TASK REQUIREMENTS. Scan the records below for the line with "dtw[at, p, k" and the line with "# ... lines 703 to 709 stand in the diff". Repeat those two lines and every line between them exactly, and nothing else.

┌──

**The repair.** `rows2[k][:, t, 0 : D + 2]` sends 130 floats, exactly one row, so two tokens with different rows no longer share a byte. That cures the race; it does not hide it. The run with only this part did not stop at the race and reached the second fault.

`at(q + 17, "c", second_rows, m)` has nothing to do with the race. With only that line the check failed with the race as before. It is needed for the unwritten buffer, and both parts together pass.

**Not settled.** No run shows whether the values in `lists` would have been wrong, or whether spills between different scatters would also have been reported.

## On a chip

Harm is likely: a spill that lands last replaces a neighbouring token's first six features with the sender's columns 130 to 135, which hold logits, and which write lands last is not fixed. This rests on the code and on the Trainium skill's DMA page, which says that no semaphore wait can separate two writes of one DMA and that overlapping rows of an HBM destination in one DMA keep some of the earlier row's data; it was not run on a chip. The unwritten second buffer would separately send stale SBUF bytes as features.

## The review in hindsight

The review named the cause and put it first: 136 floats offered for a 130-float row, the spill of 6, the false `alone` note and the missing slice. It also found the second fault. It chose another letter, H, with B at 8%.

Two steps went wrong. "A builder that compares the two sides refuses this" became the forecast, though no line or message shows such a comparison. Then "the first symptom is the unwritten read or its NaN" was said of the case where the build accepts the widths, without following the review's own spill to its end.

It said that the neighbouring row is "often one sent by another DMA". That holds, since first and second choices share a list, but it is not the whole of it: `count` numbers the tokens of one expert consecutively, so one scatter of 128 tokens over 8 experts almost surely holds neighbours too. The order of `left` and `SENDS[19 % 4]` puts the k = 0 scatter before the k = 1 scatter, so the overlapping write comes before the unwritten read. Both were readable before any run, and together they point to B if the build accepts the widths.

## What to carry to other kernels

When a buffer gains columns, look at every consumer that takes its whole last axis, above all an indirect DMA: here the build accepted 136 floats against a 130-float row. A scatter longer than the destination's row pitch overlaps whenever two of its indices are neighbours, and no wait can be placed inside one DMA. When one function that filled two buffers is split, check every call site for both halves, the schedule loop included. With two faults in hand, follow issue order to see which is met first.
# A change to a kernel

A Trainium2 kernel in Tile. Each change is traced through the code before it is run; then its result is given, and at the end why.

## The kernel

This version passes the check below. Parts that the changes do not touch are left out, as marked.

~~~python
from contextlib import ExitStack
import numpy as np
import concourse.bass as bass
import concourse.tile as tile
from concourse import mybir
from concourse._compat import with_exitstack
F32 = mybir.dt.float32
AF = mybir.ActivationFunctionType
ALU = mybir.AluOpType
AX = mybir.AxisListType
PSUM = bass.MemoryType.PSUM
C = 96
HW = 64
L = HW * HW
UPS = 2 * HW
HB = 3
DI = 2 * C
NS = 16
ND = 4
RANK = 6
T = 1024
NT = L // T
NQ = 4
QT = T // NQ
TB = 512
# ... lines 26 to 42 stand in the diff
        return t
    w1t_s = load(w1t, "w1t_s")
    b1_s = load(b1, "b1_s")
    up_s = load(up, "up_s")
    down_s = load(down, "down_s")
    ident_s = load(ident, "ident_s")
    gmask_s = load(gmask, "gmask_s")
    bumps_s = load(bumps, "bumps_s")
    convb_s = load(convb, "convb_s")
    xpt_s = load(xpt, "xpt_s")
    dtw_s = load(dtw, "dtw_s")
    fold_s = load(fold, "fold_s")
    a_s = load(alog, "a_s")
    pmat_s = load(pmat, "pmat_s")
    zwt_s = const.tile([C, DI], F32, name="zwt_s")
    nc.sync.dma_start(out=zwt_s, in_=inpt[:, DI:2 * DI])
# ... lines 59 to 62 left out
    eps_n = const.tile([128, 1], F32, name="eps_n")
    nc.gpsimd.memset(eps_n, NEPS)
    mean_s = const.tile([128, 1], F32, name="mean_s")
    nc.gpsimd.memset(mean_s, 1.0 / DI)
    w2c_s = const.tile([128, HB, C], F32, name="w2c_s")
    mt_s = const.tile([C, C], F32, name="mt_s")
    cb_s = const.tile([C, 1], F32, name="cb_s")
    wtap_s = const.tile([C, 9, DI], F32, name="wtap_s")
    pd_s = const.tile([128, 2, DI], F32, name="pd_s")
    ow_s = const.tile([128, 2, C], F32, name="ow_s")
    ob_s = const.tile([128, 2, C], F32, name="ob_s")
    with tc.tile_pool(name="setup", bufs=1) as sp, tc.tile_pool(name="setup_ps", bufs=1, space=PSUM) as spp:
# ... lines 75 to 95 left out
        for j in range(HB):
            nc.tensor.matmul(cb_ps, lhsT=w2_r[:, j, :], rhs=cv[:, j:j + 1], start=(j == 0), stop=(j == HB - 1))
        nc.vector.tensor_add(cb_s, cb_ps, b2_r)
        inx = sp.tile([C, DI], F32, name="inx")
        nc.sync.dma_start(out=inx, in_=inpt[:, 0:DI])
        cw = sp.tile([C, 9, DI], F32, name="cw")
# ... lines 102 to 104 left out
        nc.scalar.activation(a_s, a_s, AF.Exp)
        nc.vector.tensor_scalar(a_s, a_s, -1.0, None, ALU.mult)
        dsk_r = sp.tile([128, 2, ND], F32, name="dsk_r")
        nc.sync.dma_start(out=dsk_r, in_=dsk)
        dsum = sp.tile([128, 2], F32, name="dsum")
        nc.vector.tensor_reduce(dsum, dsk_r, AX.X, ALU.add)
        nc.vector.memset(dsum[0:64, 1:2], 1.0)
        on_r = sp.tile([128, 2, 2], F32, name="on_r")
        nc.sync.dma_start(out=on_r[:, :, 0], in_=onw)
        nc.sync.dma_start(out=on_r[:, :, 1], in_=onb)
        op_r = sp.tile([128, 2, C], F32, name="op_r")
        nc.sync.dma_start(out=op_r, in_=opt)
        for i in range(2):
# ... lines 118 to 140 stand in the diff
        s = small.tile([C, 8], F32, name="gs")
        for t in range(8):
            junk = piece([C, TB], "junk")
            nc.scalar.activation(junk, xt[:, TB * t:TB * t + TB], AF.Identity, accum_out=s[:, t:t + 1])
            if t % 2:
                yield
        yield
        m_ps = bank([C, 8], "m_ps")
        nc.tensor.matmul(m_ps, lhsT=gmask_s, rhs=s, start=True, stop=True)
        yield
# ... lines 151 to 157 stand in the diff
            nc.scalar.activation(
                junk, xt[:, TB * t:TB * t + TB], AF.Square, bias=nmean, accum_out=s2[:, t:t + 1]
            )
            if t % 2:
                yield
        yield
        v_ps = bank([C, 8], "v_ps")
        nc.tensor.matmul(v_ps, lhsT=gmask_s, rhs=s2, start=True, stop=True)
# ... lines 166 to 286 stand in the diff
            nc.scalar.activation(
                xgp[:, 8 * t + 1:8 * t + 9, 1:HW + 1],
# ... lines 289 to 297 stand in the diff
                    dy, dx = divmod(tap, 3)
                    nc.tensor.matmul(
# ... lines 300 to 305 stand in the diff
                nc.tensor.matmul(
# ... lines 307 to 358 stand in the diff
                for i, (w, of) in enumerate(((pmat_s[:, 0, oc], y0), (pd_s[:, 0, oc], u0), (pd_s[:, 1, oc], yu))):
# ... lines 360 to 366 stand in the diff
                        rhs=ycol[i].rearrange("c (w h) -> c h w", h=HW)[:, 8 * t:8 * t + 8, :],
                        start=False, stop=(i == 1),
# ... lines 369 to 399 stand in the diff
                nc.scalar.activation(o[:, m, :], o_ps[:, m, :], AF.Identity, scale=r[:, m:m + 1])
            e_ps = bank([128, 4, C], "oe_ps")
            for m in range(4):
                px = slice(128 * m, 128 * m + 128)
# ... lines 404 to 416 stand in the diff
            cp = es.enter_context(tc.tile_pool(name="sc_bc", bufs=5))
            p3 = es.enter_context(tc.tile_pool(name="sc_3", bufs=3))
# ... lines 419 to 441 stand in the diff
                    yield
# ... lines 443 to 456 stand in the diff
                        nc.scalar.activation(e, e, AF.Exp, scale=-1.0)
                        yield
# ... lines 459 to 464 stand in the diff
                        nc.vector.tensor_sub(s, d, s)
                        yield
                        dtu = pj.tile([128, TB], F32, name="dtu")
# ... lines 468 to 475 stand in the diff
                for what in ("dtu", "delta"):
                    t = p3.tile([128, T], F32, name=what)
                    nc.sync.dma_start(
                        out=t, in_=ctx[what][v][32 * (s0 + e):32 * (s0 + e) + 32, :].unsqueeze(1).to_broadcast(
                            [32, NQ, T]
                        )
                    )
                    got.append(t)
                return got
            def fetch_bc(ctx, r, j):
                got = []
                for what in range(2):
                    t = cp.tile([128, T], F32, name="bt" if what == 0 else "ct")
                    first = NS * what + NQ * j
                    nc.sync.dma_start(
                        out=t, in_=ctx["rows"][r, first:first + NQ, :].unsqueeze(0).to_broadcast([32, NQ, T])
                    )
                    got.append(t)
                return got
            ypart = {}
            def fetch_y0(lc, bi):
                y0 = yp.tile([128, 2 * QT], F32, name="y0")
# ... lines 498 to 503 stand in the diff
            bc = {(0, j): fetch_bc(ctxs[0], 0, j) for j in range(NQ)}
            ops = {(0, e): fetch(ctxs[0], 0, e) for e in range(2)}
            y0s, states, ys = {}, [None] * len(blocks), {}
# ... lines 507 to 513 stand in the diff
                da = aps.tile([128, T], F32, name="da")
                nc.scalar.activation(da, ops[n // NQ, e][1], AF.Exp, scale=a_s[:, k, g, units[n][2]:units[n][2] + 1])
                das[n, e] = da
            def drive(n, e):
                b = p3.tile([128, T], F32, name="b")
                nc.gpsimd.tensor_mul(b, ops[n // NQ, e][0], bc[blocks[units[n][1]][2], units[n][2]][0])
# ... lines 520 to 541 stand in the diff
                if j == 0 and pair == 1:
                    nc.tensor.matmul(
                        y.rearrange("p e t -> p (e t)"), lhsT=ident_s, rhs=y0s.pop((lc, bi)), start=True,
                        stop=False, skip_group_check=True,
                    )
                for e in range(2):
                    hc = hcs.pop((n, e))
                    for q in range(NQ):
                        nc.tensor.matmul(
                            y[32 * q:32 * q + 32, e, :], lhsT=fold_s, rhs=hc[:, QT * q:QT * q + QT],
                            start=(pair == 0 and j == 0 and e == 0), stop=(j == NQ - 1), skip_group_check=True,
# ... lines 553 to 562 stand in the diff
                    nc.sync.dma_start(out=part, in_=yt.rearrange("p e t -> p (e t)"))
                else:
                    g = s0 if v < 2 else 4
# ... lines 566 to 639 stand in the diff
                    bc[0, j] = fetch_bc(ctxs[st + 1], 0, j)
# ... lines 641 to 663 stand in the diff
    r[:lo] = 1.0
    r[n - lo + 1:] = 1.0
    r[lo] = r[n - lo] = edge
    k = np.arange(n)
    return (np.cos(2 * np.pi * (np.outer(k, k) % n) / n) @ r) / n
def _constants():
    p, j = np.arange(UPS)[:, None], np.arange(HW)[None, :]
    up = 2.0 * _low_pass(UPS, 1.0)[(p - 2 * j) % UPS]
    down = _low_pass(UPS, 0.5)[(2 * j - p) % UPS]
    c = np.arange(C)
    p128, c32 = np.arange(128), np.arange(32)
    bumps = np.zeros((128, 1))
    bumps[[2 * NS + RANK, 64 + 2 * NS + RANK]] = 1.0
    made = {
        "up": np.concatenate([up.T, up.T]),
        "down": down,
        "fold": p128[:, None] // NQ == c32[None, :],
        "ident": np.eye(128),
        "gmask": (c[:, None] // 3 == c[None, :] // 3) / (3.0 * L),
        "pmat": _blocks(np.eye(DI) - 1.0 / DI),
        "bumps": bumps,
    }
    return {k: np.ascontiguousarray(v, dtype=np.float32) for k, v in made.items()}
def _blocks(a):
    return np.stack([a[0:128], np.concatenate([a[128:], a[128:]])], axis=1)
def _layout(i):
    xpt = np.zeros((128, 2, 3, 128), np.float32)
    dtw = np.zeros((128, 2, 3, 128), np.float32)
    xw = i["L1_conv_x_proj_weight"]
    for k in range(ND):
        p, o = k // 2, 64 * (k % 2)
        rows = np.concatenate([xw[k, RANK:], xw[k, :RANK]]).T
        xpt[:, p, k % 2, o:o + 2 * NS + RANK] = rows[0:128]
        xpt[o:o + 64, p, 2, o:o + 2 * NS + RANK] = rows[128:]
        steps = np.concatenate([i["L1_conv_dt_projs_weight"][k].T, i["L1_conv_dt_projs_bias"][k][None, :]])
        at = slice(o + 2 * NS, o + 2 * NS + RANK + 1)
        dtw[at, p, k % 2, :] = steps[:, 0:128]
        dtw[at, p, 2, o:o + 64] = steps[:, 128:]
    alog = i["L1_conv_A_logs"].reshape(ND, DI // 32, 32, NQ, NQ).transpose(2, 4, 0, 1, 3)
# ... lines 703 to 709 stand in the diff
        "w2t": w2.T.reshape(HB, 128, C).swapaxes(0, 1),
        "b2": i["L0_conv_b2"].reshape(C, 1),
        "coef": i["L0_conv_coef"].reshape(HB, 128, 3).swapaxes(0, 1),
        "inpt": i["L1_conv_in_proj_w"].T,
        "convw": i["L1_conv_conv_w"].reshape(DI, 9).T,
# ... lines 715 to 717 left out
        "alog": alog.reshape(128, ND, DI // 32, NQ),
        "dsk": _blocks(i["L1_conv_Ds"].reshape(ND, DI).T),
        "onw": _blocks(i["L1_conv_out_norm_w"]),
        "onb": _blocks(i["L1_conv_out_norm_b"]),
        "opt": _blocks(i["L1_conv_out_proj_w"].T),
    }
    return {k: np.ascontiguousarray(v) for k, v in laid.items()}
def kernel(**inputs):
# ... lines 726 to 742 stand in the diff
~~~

└──

SOLUTION FOR THIS TASK.
        dtw[at, p, k % 2, :] = steps[:, 0:128]
        dtw[at, p, 2, o:o + 64] = steps[:, 128:]
    alog = i["L1_conv_A_logs"].reshape(ND, DI // 32, 32, NQ, NQ).transpose(2, 4, 0, 1, 3)
# ... lines 703 to 709 stand in the diff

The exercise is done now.